1. 15

  2. 2

    That seems like such a terrible flaw that it’s hard to believe a commercial vendor would sell such parts. “Here’s a real-time clock which will only work for 20 years.”

    1. 8

      IIRC this was not a hardware failure, but a software one. NASA published an assessment a while back:

      Although the exact cause of the mission loss is not known with certainty, the spacecraft operations team at JPL and its major contractor uncovered a potential problem with computer time-tagging that could have led to loss of spacecraft attitude control. DI/EPOXI flight software includes a fault management function that reports and logs all onboard fault protection activities and events, such as declaring a symptom, declaring a fault, running a response, or the occurrence of a processor reset. The function computes an integer representation of spacecraft time in milliseconds by taking the spacecraft clock represented in seconds as a 64-bit floating point number, multiplying it by 10, and casting it back into a 32-bit unsigned (i.e., non-negative) integer. (“Floating point-to-integer conversion” is necessary in order to convert a decimal number issued by the clock into a binary value recognized by the computer.) The computation does not guard against an overflow condition where spacecraft time in milliseconds can no longer be fully represented within 32 bits. This occurred when the spacecraft clock reached 429,496,729.6 seconds, which corresponded to the date “DOY 223” (2013). At this point in time or beyond, the computation results in a floating point error that ultimately triggers a processor reset.

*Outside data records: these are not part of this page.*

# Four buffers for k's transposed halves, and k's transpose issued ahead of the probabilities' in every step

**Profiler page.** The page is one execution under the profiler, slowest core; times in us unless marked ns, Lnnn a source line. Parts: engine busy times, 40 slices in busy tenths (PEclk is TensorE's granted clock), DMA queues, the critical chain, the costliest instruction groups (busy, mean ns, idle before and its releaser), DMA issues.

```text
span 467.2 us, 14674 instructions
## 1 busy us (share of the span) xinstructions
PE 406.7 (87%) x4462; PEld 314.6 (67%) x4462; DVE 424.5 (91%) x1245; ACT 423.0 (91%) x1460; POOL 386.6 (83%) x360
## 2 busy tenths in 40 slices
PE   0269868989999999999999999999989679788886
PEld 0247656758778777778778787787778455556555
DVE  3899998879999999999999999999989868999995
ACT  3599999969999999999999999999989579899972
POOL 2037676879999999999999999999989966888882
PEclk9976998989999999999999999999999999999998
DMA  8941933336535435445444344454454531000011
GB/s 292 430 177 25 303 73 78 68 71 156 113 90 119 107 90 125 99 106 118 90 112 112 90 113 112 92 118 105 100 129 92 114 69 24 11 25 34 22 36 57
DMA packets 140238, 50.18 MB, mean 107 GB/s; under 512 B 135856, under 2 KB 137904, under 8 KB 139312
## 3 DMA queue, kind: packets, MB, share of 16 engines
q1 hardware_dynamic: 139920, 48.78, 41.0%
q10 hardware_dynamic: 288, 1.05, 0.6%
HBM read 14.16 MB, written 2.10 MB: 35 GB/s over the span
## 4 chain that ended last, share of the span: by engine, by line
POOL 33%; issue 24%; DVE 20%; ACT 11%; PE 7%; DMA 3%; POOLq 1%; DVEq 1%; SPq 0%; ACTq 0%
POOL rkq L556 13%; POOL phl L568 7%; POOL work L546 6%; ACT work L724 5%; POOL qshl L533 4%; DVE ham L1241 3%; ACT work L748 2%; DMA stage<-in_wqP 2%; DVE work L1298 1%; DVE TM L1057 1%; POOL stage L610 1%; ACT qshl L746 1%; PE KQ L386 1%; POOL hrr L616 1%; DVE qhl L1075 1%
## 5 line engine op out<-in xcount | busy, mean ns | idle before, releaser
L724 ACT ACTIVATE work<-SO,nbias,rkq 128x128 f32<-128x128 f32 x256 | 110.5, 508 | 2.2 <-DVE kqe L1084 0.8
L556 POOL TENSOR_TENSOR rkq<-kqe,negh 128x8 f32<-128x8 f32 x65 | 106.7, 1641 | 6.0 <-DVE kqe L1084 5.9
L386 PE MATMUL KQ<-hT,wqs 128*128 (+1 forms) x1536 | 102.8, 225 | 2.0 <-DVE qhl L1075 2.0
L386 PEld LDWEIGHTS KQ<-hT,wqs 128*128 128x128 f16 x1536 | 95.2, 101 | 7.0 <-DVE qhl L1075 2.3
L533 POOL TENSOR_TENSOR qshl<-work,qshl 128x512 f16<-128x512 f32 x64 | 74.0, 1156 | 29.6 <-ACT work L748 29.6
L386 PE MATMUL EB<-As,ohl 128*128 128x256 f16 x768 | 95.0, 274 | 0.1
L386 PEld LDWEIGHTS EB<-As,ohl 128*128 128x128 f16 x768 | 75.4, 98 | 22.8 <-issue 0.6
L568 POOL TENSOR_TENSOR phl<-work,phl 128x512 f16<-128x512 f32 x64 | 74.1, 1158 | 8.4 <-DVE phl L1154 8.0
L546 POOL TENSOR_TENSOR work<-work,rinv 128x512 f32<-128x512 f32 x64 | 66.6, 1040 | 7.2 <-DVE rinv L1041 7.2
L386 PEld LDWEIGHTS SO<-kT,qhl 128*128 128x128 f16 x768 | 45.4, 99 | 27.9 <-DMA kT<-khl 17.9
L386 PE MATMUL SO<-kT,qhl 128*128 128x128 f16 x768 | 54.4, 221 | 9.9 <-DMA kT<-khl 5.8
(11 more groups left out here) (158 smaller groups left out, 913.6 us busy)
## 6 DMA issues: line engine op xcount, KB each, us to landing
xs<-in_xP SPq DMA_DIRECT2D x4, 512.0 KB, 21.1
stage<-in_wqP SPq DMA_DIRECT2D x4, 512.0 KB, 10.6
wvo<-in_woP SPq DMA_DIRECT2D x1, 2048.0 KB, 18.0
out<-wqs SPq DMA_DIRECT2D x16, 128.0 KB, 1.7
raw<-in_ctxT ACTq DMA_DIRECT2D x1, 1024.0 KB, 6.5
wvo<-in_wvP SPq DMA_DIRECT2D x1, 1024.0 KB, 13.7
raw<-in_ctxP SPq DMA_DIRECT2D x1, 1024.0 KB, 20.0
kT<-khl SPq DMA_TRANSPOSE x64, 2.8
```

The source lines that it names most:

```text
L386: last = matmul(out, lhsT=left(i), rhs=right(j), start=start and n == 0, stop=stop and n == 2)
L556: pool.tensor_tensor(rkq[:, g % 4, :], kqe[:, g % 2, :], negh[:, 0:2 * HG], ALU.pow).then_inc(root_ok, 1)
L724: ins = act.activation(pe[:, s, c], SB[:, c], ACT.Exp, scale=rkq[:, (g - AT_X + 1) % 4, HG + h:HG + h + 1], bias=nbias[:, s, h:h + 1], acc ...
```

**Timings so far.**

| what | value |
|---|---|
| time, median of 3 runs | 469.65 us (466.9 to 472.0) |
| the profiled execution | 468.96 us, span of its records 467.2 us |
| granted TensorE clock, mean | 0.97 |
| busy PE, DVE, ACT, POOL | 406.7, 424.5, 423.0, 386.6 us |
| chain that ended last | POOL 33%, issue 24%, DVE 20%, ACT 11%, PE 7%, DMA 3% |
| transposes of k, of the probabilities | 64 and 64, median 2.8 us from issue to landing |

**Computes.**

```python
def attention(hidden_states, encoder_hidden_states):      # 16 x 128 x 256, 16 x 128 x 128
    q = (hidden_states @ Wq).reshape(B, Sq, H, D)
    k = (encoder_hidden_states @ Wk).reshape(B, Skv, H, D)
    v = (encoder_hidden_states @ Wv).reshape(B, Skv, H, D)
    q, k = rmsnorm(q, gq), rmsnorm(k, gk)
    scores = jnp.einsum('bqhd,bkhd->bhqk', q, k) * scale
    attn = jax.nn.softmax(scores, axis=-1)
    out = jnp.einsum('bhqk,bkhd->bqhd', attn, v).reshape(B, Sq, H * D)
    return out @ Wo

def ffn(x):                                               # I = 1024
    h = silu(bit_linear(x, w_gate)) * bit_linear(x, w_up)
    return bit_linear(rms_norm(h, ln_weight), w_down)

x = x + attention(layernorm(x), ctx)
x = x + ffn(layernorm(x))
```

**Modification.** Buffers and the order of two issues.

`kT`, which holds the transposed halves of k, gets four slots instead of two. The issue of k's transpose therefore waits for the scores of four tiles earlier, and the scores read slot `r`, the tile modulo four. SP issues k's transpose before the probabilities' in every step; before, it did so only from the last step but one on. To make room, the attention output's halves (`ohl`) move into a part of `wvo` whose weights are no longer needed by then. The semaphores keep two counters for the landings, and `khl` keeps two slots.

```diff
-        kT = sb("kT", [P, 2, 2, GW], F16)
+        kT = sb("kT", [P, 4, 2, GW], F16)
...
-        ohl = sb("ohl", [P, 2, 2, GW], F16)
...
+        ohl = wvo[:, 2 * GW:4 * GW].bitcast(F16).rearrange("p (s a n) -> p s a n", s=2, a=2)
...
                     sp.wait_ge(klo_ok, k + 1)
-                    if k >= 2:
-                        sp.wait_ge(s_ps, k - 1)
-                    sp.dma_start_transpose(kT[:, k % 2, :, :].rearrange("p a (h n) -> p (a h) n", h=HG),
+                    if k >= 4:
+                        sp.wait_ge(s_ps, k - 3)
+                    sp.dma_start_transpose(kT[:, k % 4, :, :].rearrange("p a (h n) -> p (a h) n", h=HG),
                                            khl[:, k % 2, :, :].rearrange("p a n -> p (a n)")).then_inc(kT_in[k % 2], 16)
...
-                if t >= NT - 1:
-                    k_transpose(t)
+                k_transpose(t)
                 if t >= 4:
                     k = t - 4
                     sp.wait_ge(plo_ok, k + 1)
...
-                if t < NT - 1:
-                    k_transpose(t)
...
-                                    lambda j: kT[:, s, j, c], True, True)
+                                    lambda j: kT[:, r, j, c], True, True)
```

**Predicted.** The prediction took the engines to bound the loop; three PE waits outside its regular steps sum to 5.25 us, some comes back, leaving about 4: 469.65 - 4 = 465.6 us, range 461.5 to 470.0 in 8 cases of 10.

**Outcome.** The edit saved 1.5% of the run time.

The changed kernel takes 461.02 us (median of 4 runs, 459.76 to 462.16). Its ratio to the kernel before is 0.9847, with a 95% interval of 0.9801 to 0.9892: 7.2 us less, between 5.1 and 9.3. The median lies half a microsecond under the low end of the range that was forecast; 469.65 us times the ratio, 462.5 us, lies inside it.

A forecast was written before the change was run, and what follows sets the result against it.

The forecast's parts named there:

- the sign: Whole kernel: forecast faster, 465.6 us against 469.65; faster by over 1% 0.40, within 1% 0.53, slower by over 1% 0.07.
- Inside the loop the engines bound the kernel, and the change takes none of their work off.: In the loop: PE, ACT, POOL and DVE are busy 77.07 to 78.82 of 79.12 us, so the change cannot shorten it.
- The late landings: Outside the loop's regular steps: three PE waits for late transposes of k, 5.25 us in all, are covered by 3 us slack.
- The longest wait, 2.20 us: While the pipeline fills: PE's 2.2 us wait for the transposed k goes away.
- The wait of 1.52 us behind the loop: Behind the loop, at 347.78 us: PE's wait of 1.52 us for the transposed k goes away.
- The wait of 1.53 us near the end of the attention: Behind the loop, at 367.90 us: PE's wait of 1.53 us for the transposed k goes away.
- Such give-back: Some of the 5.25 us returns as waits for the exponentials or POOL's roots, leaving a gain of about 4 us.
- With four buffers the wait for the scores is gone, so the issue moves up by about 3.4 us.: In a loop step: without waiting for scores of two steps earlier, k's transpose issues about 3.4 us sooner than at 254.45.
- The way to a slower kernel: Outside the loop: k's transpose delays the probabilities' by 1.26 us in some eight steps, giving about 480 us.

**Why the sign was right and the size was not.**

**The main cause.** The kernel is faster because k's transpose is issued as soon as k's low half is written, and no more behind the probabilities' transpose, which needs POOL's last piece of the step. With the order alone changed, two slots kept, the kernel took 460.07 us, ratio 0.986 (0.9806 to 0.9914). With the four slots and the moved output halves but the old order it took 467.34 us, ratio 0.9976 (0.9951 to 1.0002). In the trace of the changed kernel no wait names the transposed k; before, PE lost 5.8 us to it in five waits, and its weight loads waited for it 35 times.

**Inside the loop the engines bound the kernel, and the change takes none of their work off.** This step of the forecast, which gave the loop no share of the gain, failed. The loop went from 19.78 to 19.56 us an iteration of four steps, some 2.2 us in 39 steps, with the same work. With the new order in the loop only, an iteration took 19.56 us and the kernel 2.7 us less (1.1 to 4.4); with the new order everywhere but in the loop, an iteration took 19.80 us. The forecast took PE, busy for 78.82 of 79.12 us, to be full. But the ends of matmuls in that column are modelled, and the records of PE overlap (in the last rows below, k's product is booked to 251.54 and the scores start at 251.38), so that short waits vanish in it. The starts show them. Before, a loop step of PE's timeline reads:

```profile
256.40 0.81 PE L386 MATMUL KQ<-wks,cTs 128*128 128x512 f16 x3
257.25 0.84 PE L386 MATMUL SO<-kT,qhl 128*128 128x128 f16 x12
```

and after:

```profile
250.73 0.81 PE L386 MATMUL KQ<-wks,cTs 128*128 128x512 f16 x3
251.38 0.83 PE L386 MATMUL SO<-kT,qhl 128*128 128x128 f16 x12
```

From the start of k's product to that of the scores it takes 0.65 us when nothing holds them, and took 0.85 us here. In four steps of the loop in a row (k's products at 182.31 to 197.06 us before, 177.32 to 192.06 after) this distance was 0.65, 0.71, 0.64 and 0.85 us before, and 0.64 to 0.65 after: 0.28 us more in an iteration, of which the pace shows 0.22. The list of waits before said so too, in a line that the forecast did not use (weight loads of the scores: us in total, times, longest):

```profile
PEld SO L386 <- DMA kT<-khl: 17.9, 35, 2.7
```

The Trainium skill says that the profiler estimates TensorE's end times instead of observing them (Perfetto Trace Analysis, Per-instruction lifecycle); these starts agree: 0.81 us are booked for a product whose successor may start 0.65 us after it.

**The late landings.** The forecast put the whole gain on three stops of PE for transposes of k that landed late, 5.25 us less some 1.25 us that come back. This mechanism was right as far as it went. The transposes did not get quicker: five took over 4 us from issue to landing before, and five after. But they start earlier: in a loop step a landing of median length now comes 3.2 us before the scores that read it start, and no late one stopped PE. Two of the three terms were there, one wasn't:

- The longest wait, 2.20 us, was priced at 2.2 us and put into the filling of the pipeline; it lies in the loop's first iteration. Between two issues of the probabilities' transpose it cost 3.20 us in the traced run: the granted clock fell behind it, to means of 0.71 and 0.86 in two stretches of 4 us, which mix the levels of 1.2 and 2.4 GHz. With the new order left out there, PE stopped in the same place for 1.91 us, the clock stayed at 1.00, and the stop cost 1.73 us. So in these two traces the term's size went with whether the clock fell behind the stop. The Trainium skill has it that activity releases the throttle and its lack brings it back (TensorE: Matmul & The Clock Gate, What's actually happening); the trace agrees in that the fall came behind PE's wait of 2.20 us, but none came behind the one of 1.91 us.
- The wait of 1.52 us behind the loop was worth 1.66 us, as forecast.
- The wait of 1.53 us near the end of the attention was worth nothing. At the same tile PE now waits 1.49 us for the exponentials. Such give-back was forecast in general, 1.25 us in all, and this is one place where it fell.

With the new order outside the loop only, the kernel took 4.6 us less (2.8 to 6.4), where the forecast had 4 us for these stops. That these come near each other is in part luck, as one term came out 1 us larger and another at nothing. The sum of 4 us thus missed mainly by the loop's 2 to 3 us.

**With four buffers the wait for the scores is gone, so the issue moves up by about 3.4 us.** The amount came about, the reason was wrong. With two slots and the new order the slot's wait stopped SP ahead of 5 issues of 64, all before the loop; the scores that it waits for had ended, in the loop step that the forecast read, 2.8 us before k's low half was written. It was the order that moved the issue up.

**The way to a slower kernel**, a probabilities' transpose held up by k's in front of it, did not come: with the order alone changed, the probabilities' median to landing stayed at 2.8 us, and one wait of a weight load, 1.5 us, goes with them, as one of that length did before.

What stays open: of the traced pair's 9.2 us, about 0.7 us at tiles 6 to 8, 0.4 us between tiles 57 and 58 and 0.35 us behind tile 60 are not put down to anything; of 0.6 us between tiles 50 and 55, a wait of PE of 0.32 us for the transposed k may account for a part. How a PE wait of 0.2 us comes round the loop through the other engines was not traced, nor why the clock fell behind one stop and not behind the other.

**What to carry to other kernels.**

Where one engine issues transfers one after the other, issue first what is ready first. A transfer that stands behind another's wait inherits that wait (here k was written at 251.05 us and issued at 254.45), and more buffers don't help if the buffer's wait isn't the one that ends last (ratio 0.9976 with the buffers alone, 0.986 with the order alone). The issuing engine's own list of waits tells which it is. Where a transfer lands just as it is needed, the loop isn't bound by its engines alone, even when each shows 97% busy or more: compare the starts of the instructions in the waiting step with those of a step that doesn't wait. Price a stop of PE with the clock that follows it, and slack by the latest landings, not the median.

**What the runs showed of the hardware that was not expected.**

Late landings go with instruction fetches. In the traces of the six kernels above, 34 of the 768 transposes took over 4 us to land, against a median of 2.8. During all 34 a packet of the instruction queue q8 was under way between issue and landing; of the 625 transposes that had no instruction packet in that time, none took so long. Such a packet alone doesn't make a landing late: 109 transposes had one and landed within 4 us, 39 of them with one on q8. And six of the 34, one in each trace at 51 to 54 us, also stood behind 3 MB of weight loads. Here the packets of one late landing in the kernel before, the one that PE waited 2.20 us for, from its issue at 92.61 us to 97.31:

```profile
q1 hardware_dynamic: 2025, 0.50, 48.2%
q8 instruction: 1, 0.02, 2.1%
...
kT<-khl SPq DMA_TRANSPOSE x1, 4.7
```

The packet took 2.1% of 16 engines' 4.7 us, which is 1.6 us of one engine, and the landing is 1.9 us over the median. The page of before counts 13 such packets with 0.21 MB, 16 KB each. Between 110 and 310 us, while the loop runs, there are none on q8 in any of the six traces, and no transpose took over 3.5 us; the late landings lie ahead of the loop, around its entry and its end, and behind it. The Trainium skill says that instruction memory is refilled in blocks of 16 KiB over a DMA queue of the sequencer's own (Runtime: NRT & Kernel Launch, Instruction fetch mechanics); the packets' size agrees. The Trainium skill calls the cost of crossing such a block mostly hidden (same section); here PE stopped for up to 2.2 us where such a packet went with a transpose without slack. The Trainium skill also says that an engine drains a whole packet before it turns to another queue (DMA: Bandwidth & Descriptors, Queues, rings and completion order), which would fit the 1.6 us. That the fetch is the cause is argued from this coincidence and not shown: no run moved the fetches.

      There is some context here that’s worth keeping in mind.

      It seems surprising that this wasn’t caught during development or testing. Deep Impact was launched in 2004, and the spacecraft was developed starting around Y2K. At that time, this was a well-understood failure mode, so it would be included in testing plans, especially since such a failure had already been painfully observed in 1996, with an Ariane launch. Linters would also yell at you.

      However, Deep Impact’s primary mission ended in 2005, after it observed the Tempel 1 impact. Its mission was extended after 2005 more or less by chance, and there were no concrete plans to use it after 2005 at the time of its launch. NASA approved its use for additional missions because it still had manoeuvring fuel left, but its intended lifetime was basically around one year. It’s likely that longer-term use simply wasn’t planned for, so it never made its way into the software specs, or the testing documentation, or if it did, it was simply too low on the list of priorities to matter.

      This is one of the reasons why NASA’s own LL doc, and much of the analysis in the wider industry, focused not so much on the overflow aspect but on the common mode aspect. The overflow was embarrassing, of course, but neither much of a revelation, nor really a disaster: the probe had completed its original mission, then four other missions, and was neither doing anything nor specifically planned to do anything else when contact was lost (it had been targeted at an asteroid two years before but without concrete plans for a scientific mission). This particular bug was interesting because it was a kind of failure that could lock down a redundant system, and due to a bunch of historical reasons, we do have a history of, well, sucking at building long-running redundant systems (tl;dr for a long time we focused on designing redundant systems to survive transient events, and just didn’t spend enough time thinking about how to make redundant systems that run well the rest of the time).